I’m not so sure I could have stayed sane for long in a place where the
culture has teammates shielding “work” from one another using polarized privacy
screens. Where “ramping up” meant completing paperwork needed to obtain a
badge. Where obtaining a badge was considered a key accomplishment for the
week. Thank the Lord, in my second week of this, I received a call from S.
Groner, of S. Groner Associates, Inc. – that small company that seemed
different from all the rest.
While working for The Man, there was one piece of advice I had known all along, but nobody ever said it to me. Finally, on my last day ever to work a job that held no meaning, my manager heard my resignation and mumbled the advice: “Yeah, get out while you still can...” It was said more to himself than to me. A successful man by most accounts, his advice was confirming. But his timing was interesting; given it was the advice I didn’t need any more.
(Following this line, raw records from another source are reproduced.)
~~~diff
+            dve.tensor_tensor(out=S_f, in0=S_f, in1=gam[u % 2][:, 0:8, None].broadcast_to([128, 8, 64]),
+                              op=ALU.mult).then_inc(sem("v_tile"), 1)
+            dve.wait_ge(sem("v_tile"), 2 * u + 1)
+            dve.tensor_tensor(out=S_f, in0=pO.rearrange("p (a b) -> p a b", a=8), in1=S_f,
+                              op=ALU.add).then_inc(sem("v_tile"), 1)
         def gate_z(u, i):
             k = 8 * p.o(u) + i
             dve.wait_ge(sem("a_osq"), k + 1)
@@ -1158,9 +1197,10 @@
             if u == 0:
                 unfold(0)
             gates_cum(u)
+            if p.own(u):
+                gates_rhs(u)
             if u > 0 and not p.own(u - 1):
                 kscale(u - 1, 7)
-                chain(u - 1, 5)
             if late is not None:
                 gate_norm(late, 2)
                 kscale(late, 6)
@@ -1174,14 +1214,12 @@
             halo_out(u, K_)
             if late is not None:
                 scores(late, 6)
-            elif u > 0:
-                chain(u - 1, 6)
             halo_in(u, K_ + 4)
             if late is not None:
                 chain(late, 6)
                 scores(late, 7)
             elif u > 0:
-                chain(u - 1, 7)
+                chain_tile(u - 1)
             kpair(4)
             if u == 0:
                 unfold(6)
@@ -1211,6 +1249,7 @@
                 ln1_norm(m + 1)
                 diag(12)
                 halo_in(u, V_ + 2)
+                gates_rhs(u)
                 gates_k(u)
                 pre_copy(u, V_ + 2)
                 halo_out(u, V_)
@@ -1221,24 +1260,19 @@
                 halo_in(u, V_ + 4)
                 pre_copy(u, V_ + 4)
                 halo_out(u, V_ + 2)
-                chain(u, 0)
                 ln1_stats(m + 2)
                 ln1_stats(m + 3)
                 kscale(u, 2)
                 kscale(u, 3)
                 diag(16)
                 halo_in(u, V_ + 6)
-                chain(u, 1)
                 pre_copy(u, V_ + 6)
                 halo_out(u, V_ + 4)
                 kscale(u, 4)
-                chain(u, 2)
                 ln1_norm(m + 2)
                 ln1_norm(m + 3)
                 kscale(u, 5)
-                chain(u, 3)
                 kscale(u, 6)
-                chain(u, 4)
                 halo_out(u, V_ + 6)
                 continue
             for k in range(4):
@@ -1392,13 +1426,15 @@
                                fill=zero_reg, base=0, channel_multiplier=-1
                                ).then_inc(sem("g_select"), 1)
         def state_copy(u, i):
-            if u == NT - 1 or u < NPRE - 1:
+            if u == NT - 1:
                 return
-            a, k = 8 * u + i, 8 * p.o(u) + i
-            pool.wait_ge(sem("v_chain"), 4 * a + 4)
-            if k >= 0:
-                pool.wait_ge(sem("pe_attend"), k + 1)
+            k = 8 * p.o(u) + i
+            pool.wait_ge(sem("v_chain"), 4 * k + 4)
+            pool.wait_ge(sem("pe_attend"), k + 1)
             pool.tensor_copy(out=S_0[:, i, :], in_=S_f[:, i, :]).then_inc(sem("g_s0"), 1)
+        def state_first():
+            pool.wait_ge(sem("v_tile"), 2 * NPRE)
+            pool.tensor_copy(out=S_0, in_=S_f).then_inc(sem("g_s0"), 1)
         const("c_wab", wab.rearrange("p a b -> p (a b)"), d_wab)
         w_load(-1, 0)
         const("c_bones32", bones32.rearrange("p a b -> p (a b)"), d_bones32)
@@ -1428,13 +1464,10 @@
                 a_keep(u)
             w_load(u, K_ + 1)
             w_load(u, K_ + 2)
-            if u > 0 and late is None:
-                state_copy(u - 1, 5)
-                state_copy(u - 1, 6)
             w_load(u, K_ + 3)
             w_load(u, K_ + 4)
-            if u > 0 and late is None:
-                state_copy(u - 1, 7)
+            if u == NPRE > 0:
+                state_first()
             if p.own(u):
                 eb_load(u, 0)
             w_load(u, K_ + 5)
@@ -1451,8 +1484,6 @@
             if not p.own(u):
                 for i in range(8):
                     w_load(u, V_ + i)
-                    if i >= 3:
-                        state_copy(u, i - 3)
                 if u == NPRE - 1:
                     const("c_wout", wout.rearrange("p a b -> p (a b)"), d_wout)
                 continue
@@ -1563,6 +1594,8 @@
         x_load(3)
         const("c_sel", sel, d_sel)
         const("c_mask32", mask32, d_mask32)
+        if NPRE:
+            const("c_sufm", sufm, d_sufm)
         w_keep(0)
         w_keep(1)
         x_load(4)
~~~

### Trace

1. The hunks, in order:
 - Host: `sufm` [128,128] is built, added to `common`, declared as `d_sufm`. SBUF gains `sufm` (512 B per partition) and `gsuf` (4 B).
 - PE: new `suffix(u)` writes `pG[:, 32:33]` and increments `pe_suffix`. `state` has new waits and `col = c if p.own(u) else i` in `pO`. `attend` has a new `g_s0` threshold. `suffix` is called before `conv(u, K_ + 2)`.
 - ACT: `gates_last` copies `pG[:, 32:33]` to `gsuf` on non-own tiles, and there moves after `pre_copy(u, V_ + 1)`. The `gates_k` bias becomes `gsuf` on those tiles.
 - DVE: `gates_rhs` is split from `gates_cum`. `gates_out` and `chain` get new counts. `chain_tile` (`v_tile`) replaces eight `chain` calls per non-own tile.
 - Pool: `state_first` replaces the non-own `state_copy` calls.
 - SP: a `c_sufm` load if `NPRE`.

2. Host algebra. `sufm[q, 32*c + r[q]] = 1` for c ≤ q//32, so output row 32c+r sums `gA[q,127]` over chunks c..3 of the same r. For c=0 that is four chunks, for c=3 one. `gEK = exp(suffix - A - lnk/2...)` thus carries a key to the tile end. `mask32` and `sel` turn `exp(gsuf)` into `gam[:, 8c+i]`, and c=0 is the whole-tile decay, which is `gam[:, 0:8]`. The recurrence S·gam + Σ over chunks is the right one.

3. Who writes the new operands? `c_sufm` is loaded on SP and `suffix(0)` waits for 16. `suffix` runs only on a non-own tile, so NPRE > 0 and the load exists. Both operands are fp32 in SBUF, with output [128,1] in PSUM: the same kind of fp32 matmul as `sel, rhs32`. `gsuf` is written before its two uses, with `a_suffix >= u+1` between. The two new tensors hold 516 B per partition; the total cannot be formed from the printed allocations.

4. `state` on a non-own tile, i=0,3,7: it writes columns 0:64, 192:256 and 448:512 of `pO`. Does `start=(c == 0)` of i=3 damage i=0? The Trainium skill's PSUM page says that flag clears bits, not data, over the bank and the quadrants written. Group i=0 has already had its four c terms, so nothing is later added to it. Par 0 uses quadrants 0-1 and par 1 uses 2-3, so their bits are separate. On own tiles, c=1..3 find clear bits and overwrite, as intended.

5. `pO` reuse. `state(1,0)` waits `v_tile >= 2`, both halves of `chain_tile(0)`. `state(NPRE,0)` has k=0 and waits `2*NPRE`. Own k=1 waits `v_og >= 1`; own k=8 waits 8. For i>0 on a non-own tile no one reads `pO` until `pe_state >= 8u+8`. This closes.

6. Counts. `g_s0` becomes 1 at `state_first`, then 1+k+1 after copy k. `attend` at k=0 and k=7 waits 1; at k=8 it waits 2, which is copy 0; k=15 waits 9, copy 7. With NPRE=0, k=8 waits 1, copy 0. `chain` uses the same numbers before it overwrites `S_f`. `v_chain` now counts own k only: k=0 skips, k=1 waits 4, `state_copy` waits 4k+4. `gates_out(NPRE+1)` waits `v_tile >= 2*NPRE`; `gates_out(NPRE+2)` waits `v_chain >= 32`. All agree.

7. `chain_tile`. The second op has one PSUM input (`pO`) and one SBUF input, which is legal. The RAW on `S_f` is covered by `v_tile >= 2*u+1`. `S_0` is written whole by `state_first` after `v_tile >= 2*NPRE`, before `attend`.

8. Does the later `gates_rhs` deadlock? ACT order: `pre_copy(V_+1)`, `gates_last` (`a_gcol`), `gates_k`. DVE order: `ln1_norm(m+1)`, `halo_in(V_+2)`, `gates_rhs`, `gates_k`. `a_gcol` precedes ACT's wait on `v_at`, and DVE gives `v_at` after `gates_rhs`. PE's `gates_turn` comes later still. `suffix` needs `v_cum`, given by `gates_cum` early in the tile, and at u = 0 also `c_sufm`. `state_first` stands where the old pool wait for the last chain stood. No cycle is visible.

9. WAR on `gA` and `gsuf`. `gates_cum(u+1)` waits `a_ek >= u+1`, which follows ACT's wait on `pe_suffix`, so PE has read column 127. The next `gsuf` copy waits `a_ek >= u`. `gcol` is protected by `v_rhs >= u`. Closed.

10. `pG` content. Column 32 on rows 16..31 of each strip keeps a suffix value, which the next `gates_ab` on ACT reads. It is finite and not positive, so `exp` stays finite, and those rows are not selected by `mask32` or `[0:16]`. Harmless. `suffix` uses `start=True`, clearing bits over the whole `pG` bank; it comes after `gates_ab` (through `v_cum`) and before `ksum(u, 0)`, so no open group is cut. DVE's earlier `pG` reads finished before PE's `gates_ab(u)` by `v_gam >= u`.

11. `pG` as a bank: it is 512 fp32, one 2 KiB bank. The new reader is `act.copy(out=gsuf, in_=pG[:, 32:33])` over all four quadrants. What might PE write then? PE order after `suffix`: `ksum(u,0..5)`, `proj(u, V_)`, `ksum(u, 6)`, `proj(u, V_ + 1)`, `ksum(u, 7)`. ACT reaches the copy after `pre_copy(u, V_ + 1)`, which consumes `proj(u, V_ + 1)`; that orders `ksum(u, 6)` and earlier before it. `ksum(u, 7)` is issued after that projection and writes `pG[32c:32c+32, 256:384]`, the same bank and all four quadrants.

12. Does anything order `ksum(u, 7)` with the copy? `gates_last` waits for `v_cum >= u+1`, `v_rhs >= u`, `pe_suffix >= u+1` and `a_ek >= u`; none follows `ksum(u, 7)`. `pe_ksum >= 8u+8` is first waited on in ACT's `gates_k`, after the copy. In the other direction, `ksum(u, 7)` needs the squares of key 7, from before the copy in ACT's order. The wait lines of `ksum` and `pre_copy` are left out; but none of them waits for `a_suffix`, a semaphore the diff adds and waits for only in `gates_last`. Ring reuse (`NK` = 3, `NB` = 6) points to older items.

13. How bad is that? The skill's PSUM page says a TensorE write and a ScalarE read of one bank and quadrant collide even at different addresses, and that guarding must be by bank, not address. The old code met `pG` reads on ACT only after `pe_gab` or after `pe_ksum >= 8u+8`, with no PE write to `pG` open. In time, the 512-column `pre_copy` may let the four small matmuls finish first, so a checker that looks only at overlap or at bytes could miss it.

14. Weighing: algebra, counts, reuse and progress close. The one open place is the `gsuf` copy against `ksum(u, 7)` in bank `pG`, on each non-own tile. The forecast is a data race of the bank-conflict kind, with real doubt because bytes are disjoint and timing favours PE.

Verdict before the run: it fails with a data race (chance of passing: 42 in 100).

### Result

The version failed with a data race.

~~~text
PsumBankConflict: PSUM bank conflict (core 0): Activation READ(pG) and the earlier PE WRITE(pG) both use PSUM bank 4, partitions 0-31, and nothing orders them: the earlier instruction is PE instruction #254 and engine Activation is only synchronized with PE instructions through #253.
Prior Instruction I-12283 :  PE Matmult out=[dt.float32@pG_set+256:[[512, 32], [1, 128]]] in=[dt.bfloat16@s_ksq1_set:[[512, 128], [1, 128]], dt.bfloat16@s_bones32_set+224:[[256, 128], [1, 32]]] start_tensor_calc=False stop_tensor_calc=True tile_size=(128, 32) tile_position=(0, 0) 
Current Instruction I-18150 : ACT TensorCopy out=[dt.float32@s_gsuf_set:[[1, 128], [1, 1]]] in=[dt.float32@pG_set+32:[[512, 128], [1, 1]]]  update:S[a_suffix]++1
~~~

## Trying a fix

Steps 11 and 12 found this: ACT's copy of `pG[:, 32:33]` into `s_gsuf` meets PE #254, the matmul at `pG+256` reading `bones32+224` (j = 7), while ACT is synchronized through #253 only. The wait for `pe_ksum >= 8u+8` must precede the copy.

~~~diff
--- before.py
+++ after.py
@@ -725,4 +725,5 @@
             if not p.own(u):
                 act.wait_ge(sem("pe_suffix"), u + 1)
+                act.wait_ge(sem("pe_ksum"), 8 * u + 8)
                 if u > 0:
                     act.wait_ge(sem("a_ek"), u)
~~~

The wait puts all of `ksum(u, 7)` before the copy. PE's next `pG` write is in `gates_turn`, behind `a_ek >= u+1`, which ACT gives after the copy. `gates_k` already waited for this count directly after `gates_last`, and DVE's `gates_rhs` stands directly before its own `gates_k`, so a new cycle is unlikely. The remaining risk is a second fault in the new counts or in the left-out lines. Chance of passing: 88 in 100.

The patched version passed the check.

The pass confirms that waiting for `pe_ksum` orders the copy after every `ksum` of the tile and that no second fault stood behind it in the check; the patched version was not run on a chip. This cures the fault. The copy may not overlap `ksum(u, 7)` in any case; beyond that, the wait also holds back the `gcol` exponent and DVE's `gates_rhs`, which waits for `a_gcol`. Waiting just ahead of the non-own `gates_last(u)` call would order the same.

Originally, I told myself: “Write! After finding a home...” But that took a long time so I ask your forgiveness, and I humbly ask that you read again. I’ll have you know, beginning to write again was extremely painful (see line 1). But the blockage has been removed because now and forever I am home. By that I mean I am with my Ruth. Right now, home happens to be in Orange, California, but we are blessed to have many homes in places like Dallas, Phoenix, UCLA, Taiwan’s East Coast, and Ecuador’s West Coast. In April I plan on taking her to my one home she doesn’t know yet, in Yunnan Province of China.
Also,
I’ve finally found work I truly feel at home doing, in a workplace I happily
call my second home. It’s been three incredible months, and I can’t wait to
tell you all about it. But only if you’ll hear of the end to my hydrophilic
mission, which I now can finally write.
*The sheer number of belongings required for life in this fair country continues to astound me. Until only recently, I stayed in bare rooms where all things to my name could lie in plain sight. I lost not one item, since having little means tracking little. But ever since going from a backpack full of stuff to a house + car + yard full of stuff, I cannot begin to count the items I have misplaced or lost. Now, my things hide amongst my other things, and it is truly horrifying.